DSThe media experts gushed that nothing like the tech boom had ever happened before and there was no reason to think it would ever end. They forgot about the tulip mania in 17th century Holland. Training can create an awareness of the destructive aspects of “group thinking” can be a valuable asset for saving organizations from making huge mistakes.

The anthrax scare in 2001 proved again that group thinking had overwhelmed common sense as widespread fear of anthrax swept the nation. Although one death from anything is too many, a month into the anthrax epidemic, only four people had died and another 14 cases were diagnosed.

Fueled by breathless 24-hour news coverage, everyone seemed at risk. What epidemic? A total of 3,300 Americans died of polio in 1952, since 1981 nearly 440,000 have died from AIDS and the flu epidemic of 1918 and 1919 killed 550,000, about one in every 21 people then alive in the country.

With proper training we would have looked at the situation rationally and could have seen that anthrax was not an epidemic of disease, but of fear. In business, epidemics can cut both ways. The same mass contagion that generates fear can propel products with little intrinsic value to great success. Remember the Hula Hoop, Cabbage Patch Dolls and Beanie Babies?
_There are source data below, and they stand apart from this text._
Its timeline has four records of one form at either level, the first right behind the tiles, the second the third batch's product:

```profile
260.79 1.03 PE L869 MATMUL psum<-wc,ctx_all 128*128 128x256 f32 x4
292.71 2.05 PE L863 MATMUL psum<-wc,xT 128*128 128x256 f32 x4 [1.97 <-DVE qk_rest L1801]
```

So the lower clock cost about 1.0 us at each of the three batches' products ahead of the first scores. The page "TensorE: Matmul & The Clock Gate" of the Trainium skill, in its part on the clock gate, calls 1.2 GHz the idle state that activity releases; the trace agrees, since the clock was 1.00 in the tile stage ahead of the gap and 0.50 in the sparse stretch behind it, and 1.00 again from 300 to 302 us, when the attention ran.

Current training must point out that the mass media of today and the Internet can intensify the creation of delusions and mass crowd behavior, but they didn’t invent them. A century before the personal computer, Millerites around America were selling their worldly possessions and gathering on hilltops to await an apocalypse.
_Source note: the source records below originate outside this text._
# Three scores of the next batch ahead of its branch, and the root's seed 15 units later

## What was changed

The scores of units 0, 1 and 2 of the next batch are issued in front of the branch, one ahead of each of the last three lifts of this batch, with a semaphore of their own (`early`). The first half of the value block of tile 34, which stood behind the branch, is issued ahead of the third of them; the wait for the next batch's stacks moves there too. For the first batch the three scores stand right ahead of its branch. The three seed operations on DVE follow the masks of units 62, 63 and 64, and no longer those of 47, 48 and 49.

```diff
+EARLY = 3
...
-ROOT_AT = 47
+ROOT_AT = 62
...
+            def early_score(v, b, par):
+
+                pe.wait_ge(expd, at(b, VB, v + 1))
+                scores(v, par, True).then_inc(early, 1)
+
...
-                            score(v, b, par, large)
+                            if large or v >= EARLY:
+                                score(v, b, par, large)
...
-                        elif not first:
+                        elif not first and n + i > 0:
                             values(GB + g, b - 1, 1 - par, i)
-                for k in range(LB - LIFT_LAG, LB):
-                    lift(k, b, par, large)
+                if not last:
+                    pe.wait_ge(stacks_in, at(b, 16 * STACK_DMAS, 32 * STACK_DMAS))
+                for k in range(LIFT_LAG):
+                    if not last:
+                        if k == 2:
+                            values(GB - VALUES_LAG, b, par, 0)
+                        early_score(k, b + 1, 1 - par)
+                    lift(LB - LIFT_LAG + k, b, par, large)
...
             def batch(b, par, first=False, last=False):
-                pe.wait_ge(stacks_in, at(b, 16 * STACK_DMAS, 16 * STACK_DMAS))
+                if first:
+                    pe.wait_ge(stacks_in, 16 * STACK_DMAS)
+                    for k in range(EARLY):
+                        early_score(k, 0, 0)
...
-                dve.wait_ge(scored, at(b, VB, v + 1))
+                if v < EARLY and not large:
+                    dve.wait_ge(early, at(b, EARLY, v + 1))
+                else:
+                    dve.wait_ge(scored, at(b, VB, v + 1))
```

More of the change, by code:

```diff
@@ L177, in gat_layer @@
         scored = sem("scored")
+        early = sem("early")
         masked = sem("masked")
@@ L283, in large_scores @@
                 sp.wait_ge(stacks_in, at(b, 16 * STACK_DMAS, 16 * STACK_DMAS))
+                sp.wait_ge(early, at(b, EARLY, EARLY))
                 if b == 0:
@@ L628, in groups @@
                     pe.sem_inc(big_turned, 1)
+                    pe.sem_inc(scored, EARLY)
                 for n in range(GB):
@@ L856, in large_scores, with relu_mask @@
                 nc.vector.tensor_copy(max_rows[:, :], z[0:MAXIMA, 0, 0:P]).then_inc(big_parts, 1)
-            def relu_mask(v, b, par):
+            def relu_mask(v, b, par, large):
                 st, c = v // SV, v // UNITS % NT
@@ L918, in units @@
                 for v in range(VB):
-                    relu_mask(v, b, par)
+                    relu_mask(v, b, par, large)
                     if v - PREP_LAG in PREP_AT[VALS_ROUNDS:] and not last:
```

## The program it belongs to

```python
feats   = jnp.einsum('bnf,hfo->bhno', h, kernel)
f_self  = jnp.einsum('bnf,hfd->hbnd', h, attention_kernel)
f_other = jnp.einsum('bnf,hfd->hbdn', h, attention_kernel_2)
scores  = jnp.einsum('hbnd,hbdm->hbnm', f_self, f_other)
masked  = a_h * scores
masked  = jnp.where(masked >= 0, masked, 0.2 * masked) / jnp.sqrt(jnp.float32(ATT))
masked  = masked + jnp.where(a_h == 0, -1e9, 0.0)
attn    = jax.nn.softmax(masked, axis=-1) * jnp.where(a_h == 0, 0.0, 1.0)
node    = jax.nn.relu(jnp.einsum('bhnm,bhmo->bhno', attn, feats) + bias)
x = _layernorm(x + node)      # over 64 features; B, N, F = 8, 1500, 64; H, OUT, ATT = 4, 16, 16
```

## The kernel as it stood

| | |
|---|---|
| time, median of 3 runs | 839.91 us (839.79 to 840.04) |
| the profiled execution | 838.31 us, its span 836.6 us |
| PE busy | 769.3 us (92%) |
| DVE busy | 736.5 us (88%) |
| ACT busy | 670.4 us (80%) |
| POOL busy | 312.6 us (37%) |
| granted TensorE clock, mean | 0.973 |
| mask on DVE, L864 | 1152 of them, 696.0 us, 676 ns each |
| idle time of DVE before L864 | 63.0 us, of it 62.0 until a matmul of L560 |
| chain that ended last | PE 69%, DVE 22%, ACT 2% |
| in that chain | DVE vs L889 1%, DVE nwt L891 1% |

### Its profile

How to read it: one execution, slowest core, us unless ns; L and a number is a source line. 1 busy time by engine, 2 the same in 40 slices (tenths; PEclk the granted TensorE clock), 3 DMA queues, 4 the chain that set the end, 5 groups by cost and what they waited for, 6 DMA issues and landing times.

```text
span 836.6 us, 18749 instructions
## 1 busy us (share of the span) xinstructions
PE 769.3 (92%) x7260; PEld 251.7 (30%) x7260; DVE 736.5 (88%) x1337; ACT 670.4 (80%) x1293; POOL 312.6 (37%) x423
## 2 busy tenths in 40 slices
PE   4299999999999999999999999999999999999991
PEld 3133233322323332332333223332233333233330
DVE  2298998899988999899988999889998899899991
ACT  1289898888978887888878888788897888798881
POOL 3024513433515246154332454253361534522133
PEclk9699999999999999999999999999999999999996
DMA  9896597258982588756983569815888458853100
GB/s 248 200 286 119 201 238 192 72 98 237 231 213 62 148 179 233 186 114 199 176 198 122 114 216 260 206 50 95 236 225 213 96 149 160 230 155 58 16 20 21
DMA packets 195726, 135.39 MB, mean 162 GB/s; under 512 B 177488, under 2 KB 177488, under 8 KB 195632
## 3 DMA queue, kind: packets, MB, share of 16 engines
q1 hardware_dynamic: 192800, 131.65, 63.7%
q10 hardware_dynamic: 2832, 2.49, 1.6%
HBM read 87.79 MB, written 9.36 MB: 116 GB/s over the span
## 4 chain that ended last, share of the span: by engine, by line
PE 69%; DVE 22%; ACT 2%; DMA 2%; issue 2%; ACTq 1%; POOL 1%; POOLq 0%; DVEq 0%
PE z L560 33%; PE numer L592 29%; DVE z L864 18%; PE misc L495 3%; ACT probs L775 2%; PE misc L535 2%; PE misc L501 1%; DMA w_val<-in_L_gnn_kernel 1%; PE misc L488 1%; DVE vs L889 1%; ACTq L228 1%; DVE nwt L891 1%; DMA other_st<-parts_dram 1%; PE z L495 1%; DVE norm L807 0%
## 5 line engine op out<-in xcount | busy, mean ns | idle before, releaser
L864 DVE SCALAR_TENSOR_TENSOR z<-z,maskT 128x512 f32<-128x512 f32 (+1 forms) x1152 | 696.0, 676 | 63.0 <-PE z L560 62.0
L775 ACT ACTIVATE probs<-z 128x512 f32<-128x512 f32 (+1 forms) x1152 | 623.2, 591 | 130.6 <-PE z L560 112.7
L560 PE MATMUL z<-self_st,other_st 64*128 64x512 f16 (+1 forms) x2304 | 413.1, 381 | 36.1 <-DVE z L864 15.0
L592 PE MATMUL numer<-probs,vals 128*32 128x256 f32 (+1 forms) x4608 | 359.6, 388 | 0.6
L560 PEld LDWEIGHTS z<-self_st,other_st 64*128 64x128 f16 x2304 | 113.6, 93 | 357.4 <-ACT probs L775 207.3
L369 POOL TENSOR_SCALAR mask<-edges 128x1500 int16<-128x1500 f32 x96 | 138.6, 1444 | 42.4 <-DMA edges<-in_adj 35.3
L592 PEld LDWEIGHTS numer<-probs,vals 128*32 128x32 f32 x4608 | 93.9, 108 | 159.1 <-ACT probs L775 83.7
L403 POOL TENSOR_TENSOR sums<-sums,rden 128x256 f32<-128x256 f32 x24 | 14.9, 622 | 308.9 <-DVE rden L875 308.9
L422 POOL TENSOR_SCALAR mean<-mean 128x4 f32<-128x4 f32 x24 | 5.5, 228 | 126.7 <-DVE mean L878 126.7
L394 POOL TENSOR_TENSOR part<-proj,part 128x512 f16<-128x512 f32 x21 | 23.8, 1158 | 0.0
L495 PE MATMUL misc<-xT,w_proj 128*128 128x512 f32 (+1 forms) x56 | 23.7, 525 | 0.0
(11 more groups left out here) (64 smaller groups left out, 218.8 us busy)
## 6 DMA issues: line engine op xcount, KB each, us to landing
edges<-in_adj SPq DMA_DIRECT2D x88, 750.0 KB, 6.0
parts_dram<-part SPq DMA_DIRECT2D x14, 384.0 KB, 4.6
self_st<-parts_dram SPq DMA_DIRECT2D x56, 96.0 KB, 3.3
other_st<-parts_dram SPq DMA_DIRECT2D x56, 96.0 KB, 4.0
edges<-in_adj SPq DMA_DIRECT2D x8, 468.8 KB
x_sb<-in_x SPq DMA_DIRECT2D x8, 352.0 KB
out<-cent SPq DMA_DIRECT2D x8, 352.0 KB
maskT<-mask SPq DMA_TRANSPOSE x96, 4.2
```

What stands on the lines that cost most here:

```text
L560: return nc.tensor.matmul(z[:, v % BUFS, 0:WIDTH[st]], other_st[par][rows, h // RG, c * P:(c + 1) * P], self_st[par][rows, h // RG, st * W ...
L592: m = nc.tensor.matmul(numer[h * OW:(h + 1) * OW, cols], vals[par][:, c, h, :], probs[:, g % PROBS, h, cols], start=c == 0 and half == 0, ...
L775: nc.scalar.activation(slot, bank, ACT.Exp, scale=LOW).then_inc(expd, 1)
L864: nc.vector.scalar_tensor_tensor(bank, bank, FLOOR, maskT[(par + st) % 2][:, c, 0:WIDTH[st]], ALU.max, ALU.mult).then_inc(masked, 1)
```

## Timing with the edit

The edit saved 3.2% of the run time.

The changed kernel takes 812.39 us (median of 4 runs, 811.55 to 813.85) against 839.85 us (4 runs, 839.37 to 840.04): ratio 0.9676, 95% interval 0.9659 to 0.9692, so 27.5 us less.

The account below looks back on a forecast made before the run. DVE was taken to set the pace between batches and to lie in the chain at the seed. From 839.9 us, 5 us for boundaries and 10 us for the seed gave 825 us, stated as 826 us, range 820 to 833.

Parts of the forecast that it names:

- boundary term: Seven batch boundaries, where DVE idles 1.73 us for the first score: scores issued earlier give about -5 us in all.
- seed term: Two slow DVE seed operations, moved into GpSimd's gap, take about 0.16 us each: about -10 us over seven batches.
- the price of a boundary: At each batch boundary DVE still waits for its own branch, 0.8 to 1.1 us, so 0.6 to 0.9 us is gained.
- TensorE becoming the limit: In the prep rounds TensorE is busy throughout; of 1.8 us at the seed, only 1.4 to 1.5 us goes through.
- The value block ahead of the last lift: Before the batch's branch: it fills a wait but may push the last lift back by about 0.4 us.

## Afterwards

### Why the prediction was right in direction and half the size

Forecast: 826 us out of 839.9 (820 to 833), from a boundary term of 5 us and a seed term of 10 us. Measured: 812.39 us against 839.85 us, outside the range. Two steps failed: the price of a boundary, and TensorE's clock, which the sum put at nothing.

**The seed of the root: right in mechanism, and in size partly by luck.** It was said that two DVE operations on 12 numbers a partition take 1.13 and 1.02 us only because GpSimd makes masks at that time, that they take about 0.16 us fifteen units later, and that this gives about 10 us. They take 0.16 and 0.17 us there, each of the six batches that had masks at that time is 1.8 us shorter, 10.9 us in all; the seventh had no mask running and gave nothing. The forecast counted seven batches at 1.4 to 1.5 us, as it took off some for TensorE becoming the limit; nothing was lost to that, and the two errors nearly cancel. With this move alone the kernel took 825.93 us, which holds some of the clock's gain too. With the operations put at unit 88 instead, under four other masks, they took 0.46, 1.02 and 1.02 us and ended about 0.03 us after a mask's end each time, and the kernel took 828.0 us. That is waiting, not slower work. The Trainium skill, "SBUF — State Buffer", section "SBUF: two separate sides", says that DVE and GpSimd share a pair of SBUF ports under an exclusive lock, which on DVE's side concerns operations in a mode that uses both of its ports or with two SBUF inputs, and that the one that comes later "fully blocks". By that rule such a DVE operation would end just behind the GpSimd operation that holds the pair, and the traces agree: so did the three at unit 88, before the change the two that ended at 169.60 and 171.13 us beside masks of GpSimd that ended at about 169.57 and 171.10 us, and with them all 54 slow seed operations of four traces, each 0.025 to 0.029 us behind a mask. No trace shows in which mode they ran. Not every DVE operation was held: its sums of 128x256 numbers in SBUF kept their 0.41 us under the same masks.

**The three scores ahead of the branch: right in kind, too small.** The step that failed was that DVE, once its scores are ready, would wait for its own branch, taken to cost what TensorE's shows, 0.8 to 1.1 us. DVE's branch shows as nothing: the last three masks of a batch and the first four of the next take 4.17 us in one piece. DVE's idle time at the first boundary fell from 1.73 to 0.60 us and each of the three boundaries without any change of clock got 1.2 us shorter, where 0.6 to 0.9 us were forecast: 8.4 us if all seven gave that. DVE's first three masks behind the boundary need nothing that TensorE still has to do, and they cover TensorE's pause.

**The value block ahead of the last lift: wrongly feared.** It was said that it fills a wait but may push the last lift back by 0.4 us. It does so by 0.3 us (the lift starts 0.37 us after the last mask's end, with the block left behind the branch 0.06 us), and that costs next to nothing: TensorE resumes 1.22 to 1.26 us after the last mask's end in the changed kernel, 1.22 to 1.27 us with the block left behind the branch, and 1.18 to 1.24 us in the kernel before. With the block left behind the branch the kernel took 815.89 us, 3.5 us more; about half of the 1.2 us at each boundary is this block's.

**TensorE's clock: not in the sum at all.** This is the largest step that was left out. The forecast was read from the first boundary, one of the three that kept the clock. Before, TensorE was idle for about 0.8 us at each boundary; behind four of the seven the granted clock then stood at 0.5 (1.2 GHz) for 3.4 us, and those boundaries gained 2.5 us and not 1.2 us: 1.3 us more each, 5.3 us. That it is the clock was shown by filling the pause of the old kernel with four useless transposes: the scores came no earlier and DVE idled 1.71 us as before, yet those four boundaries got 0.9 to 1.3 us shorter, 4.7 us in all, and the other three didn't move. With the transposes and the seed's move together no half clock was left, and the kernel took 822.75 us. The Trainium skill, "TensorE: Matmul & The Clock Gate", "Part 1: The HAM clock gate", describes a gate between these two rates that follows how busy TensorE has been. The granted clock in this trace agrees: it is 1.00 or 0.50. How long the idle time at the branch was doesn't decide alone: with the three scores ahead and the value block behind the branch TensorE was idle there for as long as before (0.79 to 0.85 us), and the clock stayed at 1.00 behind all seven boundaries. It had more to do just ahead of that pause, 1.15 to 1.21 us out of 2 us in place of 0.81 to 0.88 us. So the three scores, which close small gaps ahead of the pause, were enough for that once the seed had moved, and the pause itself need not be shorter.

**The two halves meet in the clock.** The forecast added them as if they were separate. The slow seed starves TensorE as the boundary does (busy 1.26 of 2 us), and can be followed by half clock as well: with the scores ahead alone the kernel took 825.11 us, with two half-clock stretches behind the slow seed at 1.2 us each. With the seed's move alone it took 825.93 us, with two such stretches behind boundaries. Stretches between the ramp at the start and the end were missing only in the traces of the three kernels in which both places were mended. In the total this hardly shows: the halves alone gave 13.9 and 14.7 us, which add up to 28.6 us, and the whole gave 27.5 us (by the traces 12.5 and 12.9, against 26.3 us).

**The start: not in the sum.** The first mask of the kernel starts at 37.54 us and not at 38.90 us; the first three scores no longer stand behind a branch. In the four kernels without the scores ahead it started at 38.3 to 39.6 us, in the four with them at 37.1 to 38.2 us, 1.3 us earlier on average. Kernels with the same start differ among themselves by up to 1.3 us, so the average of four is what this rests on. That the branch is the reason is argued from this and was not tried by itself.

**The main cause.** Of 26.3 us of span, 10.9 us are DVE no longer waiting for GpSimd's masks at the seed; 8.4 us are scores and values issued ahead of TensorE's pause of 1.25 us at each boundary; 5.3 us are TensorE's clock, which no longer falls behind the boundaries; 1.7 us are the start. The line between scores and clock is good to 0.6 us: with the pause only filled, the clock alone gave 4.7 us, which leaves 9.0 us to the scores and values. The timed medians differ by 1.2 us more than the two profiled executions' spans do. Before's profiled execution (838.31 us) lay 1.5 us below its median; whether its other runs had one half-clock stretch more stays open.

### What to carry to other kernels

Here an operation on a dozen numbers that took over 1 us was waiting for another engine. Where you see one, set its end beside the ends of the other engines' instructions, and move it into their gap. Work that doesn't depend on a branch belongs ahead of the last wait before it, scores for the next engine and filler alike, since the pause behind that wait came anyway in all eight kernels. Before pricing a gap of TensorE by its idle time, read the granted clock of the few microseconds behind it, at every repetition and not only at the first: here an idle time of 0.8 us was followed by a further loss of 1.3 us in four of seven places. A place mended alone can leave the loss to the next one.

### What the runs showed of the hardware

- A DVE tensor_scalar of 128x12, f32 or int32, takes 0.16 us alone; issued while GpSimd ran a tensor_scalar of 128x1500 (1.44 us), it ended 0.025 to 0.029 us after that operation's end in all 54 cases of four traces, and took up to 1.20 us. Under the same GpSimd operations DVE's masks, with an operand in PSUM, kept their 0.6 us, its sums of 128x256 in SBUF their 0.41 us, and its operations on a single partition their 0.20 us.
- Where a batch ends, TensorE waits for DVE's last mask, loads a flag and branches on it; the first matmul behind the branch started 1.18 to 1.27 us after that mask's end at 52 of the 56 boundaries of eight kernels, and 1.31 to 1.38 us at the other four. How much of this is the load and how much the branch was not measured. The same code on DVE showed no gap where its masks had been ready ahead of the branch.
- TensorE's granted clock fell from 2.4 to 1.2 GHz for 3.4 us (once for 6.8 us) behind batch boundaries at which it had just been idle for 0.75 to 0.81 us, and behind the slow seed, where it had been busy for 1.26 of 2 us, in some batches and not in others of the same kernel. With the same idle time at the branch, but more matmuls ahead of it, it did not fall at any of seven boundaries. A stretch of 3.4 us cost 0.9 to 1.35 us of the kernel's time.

In 1962, a worker at a North Carolina textile mill reported being bitten by a poisonous insect. Within a week, 62 fellow workers also claimed to have been bitten, and had the rash and nausea to prove it. It was soon revealed that the bug had never existed.
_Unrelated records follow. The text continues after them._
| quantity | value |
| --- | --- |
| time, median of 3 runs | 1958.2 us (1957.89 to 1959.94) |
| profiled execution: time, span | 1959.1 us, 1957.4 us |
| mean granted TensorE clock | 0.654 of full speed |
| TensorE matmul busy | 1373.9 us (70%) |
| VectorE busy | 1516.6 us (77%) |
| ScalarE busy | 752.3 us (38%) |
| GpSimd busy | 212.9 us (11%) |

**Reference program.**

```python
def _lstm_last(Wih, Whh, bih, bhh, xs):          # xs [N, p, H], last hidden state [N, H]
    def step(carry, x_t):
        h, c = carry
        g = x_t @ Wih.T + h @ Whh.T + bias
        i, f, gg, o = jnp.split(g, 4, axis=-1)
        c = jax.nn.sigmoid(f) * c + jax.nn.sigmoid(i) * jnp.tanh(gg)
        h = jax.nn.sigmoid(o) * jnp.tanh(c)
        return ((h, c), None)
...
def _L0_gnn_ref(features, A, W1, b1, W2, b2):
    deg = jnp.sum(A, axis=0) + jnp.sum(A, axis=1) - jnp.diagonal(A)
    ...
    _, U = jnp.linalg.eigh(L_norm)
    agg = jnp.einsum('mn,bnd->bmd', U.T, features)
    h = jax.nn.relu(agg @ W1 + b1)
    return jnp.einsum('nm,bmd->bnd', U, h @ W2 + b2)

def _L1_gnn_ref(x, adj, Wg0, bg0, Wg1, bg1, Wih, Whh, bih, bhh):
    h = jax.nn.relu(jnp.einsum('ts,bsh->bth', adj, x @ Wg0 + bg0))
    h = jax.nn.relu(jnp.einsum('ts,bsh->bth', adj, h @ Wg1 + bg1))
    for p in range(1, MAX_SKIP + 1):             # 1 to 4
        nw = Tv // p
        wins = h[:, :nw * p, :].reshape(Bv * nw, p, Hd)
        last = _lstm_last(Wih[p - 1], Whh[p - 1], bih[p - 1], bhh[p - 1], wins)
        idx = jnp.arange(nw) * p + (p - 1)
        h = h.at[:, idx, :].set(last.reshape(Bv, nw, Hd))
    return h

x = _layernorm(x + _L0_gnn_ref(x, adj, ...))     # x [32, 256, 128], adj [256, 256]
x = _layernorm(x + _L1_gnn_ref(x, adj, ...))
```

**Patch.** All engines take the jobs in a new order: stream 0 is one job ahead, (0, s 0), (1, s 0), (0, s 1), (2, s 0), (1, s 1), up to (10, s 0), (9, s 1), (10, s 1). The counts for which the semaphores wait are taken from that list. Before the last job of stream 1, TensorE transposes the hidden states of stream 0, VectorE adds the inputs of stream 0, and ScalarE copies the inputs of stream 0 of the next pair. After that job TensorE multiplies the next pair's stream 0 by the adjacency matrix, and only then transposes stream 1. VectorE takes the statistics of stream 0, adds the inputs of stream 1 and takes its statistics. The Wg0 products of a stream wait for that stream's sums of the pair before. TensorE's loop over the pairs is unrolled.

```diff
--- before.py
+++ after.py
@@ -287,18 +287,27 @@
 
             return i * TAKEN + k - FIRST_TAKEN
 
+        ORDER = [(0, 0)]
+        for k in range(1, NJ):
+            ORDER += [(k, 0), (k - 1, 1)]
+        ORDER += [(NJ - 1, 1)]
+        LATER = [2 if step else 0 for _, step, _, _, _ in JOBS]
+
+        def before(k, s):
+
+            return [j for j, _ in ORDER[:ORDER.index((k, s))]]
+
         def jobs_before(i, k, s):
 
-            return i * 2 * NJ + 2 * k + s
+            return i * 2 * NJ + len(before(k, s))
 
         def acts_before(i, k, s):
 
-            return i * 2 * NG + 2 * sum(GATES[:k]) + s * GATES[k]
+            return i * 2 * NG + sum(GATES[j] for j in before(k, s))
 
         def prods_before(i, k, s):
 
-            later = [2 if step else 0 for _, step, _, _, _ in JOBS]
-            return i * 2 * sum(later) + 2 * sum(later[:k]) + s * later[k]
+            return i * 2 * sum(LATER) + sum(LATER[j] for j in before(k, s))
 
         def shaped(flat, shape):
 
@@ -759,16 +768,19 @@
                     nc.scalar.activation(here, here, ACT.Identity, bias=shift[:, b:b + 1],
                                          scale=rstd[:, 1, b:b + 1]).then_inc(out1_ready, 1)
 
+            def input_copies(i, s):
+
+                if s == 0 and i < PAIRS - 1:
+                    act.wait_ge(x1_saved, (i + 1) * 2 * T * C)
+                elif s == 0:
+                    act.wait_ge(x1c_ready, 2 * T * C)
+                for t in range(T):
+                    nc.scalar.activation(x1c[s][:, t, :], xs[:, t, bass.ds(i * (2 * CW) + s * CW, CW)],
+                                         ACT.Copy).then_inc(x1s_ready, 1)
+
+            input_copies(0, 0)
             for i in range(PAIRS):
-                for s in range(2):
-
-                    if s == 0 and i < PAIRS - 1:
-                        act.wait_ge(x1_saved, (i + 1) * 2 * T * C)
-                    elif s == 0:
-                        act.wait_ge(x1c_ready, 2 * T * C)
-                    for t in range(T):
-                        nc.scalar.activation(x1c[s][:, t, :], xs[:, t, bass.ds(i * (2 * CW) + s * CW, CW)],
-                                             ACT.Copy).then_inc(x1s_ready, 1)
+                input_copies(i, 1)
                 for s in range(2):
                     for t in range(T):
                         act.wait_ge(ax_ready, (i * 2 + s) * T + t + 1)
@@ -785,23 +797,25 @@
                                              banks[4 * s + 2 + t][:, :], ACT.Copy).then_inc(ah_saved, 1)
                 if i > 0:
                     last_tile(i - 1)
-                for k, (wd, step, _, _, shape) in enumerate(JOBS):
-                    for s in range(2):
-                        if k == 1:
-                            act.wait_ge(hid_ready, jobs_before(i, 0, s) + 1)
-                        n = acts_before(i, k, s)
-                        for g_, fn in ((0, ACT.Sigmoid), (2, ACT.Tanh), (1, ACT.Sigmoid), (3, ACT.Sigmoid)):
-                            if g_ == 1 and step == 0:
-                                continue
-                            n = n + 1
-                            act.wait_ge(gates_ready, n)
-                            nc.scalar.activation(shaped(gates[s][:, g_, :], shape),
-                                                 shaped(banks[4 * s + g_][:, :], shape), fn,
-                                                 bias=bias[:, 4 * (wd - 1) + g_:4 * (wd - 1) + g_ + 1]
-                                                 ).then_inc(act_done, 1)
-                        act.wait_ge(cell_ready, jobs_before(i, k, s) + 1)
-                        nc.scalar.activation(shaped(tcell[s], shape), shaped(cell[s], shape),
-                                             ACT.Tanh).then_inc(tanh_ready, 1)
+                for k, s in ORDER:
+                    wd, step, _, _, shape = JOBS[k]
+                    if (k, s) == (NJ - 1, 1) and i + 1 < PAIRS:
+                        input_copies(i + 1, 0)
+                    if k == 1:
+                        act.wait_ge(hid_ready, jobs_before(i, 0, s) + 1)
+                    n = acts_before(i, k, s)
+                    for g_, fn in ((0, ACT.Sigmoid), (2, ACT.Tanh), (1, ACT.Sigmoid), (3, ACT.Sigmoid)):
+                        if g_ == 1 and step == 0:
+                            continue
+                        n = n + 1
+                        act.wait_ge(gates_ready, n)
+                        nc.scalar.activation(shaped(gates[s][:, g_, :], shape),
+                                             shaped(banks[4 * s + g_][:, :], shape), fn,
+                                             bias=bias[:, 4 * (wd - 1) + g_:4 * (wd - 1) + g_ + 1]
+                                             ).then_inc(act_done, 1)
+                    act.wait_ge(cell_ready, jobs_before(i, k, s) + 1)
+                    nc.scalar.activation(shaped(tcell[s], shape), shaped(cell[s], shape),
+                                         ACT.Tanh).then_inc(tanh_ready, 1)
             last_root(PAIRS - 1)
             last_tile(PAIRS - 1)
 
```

Word of mouth had taken the suggestion and turned it into a truth strong enough to create its own reality. Trained people understand that when it comes to crowd behavior, it doesn’t matter whether the idea is right or wrong. All that matters is that everyone else seems to believe it.

Few areas better illustrate crowd behavior than stock markets. People strongly influenced by the actions of others are the driving forces behind market booms and busts.

At the upper end of a market run, people get carried away in a mindset that Federal Reserve Chairman Alan Greenspan once called “irrational exuberance.”

Then comes the day of reckoning, when irrational exuberance turns to flight, flight to panic, and panic maybe to outright disaster. The more air that has gone into the bubble, the faster it comes rushing out, and the deeper and steeper the markets fall.

Rose Freedman survived the infamous 1911 fire at New York’s Triangle Shirtwaist Company while 150 of her co-workers perished. Her life-saving decision was to avoid following the crowd from the 9th floor down the stairs, which were jammed with people. Instead, she walked up to the top floor, climbed to the roof, and jumped to the next building.

Trained organizations realize that it often pays to go in the opposite direction of the stampede. Group thinking can create opportunity or disaster and recognizing the reality of either is critical for continued success.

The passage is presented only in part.